Mar 2, 2015
Oil refinery workers belonging to the United Steelworkers Union (USW) began a strike on February 1. By the end of February, 6,500 workers had walked out at 15 oil refineries. While the workers are fighting against such takeaways as a reduction in health benefits, they say their main fight is to reduce overtime and gain a reasonable work schedule.
Like companies everywhere, the big oil companies and refiners have cut so many jobs, understaffing is rampant. To cover all the work, the companies have been forcing those who are left to slave away on 12 hour shifts with few days off. Even when the companies grant time off, they still require workers to be on-call, that is, be available to come in to work at a moment’s notice. And since schedules often alternate between days and graveyard, workers’ sleep and waking lives are constantly being disrupted.
These work schedules are inhuman and they have left workers exhausted, anxiety-ridden. It has ruined their family and social life, destroyed their health and taken years off their life.

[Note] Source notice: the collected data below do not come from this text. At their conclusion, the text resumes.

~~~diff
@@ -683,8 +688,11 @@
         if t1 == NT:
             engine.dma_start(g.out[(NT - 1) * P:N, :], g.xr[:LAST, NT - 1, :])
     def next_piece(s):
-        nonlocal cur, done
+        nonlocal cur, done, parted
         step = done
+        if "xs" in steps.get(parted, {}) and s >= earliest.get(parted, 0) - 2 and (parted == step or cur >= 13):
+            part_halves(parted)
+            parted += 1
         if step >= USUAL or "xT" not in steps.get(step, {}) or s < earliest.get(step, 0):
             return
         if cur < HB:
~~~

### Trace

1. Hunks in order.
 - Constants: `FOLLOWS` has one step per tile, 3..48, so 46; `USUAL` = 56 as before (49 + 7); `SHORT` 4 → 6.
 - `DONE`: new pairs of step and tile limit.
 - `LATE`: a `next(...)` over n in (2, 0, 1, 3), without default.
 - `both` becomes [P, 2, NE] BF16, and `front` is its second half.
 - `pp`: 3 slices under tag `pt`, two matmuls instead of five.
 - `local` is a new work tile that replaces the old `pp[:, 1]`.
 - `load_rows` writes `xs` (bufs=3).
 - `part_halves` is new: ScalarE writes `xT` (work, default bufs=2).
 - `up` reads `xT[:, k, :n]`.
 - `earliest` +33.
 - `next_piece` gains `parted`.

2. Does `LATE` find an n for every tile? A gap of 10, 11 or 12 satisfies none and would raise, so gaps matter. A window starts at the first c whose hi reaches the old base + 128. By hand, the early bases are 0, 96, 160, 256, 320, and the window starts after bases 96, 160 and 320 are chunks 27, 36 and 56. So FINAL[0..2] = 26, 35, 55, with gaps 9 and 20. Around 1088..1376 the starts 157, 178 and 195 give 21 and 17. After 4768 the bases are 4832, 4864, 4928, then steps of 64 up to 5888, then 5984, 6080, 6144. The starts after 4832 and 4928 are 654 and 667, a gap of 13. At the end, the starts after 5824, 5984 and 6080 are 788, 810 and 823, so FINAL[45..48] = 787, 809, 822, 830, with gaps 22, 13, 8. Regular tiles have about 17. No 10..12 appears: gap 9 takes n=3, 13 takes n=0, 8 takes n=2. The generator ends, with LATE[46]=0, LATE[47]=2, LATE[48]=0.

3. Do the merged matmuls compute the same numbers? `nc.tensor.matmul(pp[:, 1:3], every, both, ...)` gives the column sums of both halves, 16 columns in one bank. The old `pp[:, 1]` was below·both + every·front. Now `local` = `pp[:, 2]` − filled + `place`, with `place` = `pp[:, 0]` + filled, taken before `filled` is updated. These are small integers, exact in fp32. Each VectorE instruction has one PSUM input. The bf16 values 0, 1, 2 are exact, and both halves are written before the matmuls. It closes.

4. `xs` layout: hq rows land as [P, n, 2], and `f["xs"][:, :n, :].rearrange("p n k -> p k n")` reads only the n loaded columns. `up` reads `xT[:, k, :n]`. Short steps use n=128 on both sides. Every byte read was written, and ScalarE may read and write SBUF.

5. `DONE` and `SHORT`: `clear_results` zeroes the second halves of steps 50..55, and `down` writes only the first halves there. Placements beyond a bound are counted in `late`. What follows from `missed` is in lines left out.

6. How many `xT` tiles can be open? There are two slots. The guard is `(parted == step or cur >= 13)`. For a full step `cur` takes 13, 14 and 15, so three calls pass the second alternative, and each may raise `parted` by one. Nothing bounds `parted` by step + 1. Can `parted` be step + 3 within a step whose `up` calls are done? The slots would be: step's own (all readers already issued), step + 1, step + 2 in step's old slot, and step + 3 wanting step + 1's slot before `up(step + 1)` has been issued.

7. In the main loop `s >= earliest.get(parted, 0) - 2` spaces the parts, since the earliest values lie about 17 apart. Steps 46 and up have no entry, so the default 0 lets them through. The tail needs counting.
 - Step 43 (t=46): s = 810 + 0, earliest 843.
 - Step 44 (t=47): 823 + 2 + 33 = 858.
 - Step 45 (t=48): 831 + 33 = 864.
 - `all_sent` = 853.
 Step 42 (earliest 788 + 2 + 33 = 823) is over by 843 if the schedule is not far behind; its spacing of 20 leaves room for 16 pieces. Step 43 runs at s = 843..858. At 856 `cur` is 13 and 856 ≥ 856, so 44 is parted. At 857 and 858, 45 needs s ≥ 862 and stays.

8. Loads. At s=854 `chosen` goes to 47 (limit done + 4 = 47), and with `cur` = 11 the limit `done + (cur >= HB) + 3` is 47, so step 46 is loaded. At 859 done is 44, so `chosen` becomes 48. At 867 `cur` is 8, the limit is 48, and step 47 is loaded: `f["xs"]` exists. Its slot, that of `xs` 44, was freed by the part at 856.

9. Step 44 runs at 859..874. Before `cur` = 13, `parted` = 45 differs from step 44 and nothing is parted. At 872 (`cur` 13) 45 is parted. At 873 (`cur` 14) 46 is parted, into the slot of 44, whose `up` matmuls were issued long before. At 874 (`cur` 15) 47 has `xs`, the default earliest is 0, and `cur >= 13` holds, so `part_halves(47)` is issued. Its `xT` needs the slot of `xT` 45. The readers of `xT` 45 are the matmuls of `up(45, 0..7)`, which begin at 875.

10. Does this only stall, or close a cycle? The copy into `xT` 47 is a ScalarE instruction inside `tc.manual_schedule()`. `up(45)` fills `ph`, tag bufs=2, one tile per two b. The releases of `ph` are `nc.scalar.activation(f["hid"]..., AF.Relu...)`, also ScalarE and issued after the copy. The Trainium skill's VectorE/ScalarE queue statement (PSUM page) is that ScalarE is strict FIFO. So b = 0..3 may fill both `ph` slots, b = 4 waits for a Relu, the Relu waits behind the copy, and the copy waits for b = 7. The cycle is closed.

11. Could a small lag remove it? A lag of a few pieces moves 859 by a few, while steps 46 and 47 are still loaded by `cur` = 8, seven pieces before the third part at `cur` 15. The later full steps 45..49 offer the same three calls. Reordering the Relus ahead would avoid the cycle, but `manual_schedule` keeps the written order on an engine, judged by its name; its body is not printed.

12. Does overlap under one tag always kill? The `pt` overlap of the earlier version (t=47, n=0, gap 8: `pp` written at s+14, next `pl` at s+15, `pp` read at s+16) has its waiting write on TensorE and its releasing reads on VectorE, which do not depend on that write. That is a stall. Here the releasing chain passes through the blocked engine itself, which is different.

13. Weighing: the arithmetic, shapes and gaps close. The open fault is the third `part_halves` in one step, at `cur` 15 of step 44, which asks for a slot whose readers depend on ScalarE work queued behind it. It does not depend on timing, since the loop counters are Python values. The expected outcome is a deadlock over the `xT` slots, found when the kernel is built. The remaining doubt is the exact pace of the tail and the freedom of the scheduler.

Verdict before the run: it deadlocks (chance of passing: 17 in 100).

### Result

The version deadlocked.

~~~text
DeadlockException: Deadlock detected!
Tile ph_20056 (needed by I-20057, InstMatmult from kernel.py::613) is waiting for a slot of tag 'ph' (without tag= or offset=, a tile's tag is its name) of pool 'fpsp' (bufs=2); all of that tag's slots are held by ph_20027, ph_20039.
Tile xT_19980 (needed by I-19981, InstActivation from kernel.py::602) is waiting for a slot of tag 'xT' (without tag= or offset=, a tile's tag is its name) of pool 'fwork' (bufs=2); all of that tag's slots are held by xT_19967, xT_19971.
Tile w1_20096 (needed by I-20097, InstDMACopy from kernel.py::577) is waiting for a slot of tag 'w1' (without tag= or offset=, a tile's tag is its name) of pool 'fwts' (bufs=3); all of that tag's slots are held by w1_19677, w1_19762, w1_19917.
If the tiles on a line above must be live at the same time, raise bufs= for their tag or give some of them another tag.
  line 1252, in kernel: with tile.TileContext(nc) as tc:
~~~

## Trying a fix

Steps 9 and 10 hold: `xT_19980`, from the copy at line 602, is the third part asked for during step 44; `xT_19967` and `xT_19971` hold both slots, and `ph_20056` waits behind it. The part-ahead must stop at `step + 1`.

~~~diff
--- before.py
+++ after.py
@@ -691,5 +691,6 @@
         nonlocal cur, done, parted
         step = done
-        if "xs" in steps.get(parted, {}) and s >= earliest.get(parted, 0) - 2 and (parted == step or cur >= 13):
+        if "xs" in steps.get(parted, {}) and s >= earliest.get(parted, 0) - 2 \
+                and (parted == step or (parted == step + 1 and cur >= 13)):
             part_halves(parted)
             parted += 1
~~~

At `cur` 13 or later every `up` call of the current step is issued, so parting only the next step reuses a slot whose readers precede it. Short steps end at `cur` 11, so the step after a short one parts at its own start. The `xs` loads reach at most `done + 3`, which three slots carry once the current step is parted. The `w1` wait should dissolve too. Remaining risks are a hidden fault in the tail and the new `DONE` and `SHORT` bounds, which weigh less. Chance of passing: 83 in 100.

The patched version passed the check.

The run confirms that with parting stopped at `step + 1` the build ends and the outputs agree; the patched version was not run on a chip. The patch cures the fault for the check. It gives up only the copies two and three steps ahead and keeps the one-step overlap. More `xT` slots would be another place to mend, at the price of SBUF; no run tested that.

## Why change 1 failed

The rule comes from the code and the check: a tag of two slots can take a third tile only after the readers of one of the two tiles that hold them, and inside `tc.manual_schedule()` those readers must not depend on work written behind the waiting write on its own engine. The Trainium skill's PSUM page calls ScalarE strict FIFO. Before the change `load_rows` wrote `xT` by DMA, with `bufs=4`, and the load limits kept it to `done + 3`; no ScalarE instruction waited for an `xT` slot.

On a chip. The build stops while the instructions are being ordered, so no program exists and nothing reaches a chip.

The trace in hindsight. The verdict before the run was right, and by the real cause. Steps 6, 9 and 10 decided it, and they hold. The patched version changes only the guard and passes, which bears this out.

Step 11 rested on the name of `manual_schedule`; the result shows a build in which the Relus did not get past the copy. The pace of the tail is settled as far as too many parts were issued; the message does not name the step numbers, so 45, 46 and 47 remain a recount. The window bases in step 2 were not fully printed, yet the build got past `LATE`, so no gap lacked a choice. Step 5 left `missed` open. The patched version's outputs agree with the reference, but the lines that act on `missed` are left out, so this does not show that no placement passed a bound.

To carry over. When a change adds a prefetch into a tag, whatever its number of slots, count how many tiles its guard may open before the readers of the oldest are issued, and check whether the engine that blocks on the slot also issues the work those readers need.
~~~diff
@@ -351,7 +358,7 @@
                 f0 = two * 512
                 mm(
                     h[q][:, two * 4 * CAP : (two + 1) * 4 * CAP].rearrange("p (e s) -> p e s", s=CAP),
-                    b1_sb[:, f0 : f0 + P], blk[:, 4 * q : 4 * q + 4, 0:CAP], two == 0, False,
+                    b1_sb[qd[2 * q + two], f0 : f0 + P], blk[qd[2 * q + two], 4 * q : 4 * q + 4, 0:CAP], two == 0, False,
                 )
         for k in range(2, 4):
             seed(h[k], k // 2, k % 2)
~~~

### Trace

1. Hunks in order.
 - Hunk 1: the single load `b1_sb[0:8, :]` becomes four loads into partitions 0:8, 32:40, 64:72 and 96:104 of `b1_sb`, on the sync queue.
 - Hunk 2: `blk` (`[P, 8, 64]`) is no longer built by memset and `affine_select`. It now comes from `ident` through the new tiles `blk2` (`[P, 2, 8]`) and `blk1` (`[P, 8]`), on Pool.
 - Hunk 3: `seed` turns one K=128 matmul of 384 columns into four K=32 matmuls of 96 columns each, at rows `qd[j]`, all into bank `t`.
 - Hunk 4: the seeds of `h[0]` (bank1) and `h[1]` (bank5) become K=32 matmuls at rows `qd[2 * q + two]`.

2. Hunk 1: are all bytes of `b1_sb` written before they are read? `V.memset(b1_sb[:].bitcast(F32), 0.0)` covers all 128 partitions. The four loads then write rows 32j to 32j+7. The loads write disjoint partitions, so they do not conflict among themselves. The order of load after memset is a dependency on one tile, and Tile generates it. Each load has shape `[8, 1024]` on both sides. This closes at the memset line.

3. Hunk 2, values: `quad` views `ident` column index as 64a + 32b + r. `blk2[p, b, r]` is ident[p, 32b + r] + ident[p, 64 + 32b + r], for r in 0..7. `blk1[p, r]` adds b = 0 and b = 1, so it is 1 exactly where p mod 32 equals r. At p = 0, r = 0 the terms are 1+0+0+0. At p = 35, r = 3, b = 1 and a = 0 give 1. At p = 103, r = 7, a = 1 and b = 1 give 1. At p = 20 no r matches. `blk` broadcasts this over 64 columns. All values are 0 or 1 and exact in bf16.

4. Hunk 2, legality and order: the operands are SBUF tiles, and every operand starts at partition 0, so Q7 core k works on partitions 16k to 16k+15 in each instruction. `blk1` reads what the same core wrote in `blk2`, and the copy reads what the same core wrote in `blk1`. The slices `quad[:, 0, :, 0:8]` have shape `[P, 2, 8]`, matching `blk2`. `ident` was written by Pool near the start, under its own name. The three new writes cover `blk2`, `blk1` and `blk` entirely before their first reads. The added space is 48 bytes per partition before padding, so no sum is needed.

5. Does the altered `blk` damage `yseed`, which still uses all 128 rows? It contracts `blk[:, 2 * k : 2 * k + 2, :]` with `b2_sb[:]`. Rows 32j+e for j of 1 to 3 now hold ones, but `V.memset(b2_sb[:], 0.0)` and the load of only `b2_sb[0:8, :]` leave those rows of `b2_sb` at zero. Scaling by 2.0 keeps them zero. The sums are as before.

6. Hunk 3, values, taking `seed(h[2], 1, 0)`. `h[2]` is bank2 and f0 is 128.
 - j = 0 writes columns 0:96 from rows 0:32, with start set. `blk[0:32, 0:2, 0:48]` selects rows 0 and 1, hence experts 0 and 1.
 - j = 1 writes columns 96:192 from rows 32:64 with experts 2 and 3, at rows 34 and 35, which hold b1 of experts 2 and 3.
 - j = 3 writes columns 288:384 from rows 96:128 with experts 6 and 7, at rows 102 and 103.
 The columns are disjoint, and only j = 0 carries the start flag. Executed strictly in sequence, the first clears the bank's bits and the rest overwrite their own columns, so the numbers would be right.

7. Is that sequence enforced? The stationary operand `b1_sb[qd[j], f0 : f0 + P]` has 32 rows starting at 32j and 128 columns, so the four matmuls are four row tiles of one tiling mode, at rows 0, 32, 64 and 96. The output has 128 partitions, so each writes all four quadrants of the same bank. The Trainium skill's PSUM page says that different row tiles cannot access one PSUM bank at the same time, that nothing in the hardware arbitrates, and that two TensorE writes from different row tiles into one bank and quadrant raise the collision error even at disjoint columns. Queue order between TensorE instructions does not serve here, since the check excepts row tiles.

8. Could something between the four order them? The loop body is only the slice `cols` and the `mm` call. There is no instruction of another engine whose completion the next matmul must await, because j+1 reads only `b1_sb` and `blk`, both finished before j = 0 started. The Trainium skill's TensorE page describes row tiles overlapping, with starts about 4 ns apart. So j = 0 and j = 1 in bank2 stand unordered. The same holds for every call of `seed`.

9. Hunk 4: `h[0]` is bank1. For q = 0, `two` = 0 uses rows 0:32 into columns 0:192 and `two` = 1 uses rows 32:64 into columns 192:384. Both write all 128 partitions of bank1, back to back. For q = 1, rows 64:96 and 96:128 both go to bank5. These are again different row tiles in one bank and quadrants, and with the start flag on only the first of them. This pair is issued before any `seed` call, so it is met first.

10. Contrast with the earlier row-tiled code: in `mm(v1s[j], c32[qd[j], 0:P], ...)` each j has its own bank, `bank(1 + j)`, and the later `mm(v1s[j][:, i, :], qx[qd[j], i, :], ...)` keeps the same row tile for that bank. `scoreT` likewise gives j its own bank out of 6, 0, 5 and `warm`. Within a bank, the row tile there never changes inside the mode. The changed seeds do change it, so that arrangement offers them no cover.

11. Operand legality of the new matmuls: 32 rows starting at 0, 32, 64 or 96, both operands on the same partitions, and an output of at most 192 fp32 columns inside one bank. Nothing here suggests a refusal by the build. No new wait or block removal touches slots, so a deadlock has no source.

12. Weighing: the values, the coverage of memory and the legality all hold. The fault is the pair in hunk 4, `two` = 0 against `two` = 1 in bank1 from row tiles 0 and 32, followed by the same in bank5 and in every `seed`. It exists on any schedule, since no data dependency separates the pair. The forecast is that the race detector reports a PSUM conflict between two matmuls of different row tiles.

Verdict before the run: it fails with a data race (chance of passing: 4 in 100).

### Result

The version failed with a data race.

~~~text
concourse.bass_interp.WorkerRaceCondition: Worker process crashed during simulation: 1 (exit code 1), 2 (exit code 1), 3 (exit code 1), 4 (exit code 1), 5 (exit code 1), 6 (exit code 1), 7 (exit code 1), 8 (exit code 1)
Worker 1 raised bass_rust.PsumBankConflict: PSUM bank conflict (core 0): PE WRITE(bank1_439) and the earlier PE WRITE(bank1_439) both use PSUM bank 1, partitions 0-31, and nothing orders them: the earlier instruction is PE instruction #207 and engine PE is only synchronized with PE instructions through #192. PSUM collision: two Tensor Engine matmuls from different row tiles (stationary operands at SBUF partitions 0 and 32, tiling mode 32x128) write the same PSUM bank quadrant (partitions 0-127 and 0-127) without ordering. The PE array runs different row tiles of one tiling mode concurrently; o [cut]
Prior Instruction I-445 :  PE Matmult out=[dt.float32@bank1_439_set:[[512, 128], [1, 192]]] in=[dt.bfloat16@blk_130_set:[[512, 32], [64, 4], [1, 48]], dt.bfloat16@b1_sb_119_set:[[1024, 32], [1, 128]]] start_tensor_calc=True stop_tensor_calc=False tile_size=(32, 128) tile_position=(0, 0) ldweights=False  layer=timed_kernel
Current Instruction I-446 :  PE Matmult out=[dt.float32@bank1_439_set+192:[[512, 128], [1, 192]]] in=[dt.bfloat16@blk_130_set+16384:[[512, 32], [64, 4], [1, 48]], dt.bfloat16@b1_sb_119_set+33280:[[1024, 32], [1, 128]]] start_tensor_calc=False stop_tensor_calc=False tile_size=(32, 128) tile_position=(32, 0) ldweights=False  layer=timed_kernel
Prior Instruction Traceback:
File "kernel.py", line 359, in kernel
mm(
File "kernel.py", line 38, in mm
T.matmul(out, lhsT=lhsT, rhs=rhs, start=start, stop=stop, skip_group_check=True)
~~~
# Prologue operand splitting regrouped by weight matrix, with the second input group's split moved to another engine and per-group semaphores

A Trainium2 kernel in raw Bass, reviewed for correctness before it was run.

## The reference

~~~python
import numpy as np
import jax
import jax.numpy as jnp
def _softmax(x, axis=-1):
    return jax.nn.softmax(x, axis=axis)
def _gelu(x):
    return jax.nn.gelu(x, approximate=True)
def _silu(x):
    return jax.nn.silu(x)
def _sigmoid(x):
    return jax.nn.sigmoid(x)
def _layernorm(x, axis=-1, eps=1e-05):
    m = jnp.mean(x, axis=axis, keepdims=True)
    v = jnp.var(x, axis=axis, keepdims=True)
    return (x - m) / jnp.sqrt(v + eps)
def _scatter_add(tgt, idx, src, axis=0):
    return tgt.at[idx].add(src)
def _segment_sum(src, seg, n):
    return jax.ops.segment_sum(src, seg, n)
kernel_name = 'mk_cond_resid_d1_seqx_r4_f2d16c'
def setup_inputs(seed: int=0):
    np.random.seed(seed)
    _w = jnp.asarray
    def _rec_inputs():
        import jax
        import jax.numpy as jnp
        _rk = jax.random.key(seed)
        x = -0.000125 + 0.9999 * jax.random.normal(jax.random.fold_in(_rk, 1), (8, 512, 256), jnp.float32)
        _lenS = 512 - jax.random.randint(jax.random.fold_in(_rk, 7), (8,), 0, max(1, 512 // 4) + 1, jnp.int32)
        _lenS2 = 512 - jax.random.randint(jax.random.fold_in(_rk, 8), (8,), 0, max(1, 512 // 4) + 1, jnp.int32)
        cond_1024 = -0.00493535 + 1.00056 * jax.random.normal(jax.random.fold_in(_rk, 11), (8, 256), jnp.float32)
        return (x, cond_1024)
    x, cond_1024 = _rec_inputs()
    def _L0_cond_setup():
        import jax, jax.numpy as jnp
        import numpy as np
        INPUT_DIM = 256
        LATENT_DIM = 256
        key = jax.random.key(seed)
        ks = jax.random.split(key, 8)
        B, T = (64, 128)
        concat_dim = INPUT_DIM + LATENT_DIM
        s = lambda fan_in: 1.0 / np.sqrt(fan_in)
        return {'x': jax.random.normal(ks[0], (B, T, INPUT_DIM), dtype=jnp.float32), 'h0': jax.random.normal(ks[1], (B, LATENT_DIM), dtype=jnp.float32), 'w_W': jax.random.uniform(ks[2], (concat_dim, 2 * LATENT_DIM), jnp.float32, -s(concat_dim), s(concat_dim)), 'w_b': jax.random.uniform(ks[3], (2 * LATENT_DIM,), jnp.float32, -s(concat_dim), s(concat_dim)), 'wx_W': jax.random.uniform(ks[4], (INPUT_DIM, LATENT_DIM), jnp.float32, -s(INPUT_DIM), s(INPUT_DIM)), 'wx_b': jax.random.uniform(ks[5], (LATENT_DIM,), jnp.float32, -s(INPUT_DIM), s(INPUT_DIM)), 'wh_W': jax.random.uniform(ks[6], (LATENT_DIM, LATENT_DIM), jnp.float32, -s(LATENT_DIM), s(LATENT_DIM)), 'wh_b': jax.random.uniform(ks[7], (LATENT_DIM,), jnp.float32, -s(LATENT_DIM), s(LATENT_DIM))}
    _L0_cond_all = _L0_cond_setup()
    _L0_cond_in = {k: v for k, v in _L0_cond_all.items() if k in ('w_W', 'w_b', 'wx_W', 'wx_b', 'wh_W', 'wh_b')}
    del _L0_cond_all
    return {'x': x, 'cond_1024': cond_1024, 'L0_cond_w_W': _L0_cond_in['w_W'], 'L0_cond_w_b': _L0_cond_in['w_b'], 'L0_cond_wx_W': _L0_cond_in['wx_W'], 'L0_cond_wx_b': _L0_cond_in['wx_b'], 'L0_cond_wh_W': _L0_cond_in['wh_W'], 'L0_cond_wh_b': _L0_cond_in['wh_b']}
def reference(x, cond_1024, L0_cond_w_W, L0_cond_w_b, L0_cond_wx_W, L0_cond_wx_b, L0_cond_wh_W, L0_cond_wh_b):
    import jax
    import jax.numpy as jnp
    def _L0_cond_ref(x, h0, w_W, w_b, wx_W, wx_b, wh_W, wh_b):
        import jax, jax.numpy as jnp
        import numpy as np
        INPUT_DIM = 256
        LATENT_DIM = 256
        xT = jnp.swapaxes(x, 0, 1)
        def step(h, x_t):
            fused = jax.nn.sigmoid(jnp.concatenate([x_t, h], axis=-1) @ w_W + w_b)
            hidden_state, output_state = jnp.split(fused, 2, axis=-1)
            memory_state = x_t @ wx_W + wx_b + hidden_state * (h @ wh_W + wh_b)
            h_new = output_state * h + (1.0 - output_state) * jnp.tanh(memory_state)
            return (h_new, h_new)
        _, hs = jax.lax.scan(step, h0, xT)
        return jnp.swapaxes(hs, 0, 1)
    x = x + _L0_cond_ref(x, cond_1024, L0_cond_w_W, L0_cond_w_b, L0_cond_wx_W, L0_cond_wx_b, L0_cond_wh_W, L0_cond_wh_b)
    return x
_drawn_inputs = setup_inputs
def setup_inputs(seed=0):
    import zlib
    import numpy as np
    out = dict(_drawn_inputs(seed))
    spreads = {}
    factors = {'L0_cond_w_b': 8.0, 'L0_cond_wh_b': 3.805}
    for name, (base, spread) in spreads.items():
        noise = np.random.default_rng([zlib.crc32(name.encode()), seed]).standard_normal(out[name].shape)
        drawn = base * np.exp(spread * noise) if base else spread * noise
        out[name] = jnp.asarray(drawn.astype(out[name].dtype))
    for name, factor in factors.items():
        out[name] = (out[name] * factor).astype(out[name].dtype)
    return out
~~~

Moreover, forcing exhausted, fatigued workers to operate and maintain giant refineries turns their workplaces into ticking time bombs that explode periodically. Government regulators officially concluded that “worker fatigue” was one of the main reasons for the giant explosion at the BP Texas City refinery that killed 15 workers in 2005. No doubt fatigue played a role in an explosion on February 18 at an Exxon-Mobil refinery outside Los Angeles. Officials say it was practically a miracle that “only” four workers were injured, as flames, harmful gases and ash were shot into the air and earthquake-like shock waves shook the giant refinery, as well as the surrounding homes, schools and buildings in the heavily populated neighborhood.
The strikers are also fighting against another pet practice by the oil companies: rampant outsourcing to temp agencies. Outsourcing provides the oil companies with a low wage workforce that comes and goes on the command of the company. The strikers point out just how dangerous this is. Since temps have few, if any rights on the job, the boss can more easily force them to hurry up the work or do more dangerous work. This is made worse by their lack of experience in the specific workplace.
What oil companies and refiners are doing is not any different from what companies and employers are doing absolutely everywhere, from public to private employers, from industry to services to schools and health care.
The big difference is that the refinery workers have chosen to fight against it, and their union has finally called a strike. This is extremely important.
But 6,500 strikers are going up against some of the biggest and richest companies in the world. Royal Dutch Shell, the company leading the contract bargaining for the oil industry, has operations in more than 70 countries and annual sales that approach half a trillion dollars. Another company, Exxon-Mobil, is even bigger! Besides that, the oil companies are tightly connected to the banks, and their interests are protected by governments worldwide, starting with the U.S. government.
To go up against this monster, the refinery workers need forces much greater than their own.
Those forces are in other refineries, factories, offices, hospitals, schools, in every city and town. Because workers everywhere are facing the same problems.
Of course, employers use all kinds of barriers to keep workers from uniting together, including contracts, courts and injunctions. That is why workers will have to ignore contract dates and whether or not they are in the same union and all the other barriers.
We will have to decide that we have to put our needs and interests first. They are a matter of life and death for us. When we do, we will find the way to join together so that we can meet the corporate giants head on.